During the summer of 2016, I decided I wanted to apply to become a teen volunteer at Texas Children’s Hospital. About five years ago, my sister volunteered as a teen during the summer program and loved it. We like most of the same things, so that was when I knew it was something I wanted to do. At the end of school last year, I remembered and put it in my calendar. I checked weekly for updates until the sign-up came out. Applying was almost a scary process. There were only 25 spots open just to get into the meeting and it did not guarantee you a spot. Luckily, I watched it closely all day and was one of the first ones signed up. The meeting was informational; it taught you the ins and outs of the hospital and what to do in emergency situations. We also selected a few placements that we thought would interest us. After that, we waited about a week to see if we were officially selected to be part of the program.
My favorite part about being a teen volunteer is getting to make a child’s day better just by doing little things. The satisfaction of making someone who is sick feel better is an indescribable feeling. I do the fun cart, which brings a variety of small toys for kids to pick from and keep. There have been times where it was obvious it was not a great day for the patient or they were not feeling well, and when we would show up their eyes would get big and they were very eager to see what was on the cart that day.

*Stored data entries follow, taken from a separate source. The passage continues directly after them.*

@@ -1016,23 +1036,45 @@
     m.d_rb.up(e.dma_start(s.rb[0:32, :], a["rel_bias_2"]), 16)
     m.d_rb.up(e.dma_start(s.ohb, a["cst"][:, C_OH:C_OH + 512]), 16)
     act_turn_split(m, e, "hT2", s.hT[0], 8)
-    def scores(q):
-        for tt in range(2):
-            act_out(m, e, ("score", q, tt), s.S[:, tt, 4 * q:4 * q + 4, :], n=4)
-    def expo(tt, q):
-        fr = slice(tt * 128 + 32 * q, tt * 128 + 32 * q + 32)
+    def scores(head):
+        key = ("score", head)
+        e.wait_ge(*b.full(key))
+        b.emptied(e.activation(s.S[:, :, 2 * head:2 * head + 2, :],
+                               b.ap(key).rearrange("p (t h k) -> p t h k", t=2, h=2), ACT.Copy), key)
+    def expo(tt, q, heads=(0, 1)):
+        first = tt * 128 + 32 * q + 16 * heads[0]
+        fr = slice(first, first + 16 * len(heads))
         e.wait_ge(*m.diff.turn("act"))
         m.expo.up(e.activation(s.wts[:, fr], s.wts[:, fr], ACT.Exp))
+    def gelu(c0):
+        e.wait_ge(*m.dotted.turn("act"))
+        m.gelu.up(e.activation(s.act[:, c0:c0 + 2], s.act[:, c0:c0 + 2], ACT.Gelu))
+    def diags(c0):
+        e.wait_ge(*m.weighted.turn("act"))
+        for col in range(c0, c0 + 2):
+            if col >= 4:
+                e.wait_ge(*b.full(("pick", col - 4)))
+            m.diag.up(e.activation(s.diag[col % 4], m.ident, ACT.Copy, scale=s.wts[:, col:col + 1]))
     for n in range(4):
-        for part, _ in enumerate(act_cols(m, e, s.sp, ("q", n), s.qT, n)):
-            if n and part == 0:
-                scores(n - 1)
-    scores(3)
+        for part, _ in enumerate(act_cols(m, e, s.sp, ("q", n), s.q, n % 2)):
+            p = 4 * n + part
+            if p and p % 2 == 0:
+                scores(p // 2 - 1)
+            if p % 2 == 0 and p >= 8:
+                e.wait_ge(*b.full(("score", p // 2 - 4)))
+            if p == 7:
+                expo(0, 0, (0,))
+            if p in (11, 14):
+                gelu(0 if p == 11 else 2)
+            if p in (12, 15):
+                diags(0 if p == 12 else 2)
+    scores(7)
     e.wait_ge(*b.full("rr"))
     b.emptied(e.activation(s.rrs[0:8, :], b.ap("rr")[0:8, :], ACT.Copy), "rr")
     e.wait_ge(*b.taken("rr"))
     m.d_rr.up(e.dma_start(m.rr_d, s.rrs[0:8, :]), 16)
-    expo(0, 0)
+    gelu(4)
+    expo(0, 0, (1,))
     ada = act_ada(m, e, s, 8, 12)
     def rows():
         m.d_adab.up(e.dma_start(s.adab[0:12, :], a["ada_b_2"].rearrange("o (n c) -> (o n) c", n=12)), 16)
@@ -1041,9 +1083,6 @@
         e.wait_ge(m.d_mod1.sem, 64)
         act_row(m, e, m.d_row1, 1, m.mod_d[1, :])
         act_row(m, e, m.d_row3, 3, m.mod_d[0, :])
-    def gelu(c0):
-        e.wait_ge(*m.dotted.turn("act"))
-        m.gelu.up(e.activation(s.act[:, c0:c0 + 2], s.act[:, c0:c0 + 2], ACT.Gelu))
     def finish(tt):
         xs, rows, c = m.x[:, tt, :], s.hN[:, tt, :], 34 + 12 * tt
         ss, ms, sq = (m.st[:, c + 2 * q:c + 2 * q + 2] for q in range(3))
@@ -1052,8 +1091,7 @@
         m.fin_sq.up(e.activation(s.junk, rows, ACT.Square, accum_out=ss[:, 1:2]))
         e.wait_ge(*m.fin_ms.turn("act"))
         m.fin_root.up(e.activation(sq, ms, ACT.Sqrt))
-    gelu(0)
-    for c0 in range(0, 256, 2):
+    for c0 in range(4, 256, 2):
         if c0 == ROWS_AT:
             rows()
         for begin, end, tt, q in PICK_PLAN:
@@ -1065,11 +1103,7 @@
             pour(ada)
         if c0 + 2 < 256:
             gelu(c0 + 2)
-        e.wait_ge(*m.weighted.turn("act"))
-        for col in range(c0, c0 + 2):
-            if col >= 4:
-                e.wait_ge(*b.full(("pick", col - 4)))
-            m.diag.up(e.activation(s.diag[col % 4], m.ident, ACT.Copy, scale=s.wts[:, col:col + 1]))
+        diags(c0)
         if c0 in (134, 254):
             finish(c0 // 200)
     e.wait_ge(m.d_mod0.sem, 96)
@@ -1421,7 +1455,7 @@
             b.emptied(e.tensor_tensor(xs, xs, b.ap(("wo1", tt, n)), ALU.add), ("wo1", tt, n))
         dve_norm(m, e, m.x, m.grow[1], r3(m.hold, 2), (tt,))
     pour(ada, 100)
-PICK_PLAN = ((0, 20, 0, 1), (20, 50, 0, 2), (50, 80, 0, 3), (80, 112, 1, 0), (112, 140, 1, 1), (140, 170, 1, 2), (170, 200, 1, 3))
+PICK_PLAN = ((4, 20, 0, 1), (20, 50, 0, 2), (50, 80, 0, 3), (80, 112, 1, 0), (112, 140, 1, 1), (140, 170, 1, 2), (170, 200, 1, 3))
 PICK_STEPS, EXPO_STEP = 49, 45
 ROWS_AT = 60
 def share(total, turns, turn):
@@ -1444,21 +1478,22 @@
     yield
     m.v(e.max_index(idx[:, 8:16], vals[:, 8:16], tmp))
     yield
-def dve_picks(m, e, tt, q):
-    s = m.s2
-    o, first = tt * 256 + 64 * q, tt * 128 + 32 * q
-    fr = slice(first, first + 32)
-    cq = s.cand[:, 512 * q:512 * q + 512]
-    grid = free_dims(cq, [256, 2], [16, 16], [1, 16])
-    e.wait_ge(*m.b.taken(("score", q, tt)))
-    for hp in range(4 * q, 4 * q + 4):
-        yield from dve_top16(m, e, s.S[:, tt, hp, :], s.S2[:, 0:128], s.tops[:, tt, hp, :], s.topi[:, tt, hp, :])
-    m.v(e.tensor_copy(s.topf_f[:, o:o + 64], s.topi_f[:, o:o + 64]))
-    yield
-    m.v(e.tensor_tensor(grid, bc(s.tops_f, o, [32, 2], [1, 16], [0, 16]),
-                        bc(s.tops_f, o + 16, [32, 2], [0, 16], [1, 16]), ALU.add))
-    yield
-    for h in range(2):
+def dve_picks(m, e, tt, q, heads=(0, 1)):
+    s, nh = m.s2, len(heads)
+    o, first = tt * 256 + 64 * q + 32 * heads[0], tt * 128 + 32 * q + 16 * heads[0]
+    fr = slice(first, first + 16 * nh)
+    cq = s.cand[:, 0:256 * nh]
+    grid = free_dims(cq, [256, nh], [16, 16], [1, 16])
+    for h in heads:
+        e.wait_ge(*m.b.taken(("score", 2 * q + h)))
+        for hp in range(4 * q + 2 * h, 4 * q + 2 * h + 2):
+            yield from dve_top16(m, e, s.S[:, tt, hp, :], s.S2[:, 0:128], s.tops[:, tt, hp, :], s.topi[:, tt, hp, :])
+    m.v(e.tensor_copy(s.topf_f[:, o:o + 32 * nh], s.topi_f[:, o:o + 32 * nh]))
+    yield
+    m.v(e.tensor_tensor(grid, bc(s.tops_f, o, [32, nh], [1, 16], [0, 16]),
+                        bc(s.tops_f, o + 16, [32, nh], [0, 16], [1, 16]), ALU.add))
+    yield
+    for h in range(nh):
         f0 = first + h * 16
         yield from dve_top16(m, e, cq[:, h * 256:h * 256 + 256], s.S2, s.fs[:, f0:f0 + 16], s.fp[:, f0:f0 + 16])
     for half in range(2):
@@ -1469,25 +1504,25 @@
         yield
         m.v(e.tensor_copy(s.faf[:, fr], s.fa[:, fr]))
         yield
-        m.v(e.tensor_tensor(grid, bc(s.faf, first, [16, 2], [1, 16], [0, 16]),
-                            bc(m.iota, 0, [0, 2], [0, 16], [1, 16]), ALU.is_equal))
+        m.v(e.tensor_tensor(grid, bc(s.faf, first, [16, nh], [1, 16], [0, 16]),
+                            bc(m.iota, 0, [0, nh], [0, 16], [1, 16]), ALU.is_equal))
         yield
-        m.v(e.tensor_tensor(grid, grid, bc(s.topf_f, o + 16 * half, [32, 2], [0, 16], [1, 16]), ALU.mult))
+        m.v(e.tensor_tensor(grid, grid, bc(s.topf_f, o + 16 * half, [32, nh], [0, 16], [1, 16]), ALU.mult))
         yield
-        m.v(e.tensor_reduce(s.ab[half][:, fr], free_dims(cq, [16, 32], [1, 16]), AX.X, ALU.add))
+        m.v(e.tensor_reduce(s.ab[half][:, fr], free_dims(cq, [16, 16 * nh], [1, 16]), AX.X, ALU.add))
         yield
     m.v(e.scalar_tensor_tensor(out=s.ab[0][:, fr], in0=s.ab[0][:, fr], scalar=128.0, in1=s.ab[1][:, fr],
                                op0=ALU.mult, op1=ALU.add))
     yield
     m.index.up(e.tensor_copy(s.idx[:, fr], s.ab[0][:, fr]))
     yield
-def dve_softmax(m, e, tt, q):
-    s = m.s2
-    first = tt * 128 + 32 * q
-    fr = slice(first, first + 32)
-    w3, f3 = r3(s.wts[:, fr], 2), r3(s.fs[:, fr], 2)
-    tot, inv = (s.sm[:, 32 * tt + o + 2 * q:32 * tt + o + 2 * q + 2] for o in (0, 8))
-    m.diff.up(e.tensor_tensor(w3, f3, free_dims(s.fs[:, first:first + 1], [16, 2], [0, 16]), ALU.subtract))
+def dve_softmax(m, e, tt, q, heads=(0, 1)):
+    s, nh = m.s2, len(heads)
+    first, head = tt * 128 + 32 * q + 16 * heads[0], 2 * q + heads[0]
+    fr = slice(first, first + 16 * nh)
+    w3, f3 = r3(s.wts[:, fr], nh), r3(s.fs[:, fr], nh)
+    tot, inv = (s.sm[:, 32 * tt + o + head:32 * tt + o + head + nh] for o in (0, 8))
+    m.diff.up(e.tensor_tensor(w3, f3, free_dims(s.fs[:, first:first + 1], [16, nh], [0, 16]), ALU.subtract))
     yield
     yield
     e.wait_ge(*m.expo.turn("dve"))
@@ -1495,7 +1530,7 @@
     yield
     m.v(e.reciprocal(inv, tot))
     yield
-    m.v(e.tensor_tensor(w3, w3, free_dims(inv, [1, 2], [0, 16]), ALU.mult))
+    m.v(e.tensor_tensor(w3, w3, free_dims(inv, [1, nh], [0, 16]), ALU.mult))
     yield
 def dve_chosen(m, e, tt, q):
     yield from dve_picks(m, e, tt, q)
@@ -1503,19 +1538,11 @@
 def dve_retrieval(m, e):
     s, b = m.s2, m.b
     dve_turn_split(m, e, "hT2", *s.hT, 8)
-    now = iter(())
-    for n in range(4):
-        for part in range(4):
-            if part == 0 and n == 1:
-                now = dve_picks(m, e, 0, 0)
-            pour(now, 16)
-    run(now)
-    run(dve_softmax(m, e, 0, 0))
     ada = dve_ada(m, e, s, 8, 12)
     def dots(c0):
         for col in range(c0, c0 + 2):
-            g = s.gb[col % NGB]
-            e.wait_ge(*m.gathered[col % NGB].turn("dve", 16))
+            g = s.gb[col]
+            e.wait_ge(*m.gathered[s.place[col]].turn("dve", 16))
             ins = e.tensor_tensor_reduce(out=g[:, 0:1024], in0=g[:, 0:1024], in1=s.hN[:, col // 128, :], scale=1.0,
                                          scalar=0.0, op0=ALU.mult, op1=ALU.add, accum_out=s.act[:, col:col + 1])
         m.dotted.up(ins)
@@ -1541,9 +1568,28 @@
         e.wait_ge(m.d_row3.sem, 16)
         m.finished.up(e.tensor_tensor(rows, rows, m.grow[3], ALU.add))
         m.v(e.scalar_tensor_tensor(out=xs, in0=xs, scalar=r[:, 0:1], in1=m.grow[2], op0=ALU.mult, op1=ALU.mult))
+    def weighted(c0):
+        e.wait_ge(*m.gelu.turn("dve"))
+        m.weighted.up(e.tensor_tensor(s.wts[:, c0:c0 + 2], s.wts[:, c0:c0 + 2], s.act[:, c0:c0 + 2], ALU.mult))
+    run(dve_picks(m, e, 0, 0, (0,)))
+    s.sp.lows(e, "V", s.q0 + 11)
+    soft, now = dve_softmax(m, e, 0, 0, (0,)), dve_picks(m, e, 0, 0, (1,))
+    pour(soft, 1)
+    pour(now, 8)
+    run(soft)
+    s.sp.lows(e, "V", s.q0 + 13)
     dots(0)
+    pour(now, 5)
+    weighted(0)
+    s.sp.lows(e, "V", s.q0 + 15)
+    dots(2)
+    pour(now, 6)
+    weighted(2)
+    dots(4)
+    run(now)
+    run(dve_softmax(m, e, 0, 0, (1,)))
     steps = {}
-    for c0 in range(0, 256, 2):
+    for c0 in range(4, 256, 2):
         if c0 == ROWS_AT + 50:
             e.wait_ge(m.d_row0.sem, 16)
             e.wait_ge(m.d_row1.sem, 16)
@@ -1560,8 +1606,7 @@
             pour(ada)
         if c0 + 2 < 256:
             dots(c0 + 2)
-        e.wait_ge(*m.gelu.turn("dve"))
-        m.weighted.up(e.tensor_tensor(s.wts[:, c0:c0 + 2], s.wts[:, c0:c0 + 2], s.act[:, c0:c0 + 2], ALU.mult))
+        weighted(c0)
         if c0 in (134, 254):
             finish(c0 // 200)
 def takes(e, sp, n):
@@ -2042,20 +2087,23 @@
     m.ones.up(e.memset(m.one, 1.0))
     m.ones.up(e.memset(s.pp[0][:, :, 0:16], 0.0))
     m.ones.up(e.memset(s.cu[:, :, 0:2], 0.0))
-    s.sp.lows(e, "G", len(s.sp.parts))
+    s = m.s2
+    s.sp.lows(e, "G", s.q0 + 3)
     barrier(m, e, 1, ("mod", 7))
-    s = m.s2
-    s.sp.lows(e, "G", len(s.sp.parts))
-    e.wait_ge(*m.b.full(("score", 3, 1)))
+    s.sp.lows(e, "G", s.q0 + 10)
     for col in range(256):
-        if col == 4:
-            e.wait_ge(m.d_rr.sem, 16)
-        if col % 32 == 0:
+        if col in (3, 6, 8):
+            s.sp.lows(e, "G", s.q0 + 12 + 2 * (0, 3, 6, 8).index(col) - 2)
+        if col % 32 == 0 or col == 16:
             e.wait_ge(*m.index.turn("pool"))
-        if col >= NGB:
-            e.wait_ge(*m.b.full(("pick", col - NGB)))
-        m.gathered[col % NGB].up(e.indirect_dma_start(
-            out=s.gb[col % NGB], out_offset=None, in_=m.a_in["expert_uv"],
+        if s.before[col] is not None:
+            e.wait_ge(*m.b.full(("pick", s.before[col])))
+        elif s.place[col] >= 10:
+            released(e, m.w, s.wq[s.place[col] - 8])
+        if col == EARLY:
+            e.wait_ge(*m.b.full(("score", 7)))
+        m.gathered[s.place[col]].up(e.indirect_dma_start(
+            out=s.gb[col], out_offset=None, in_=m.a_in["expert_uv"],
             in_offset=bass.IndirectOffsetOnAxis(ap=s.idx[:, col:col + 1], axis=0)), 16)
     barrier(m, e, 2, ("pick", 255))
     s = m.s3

From being a teen volunteer, I have learned to be thankful for the things you have, that you are healthy, and when you are healthy to give back. Giving back is the most important thing because when a child or anyone is sick and are not having the greatest day, trying to make them feel better is a great feeling. I personally believe volunteering at the hospital has made me a better person. I am more aware of things and have learned to be more compassionate towards others. It has also helped me to be less shy and more open. With the job that I do, I go door to door and talk to kids, and/or family members, asking them if they would like anything and then help them pick something out. I have also learned to be a role model for others. Once people see the impact you have made on someone else’s life, they might feel that it is something they would want to do.
The most difficult part about being a teen volunteer is seeing sick children who are sad and just do not want to be there. I remember my first day I spent the whole ride home in tears thinking to myself no one should have to go through this, let alone a small helpless child who just wants to be at home and at school with friends. Another difficult thing to see is the same family multiple times. Being in the hospital does not only put stress on the children, but also the families. Some parents have to work during the day, so when I see someone who is alone in their room it makes me upset because I know if I were in their position I would need my parents there for comfort and support.
I am so thankful for this eye-opening experience these past few months. I intend to continue this program throughout the rest of my time in high school, and hope after college that I can continue volunteering as well.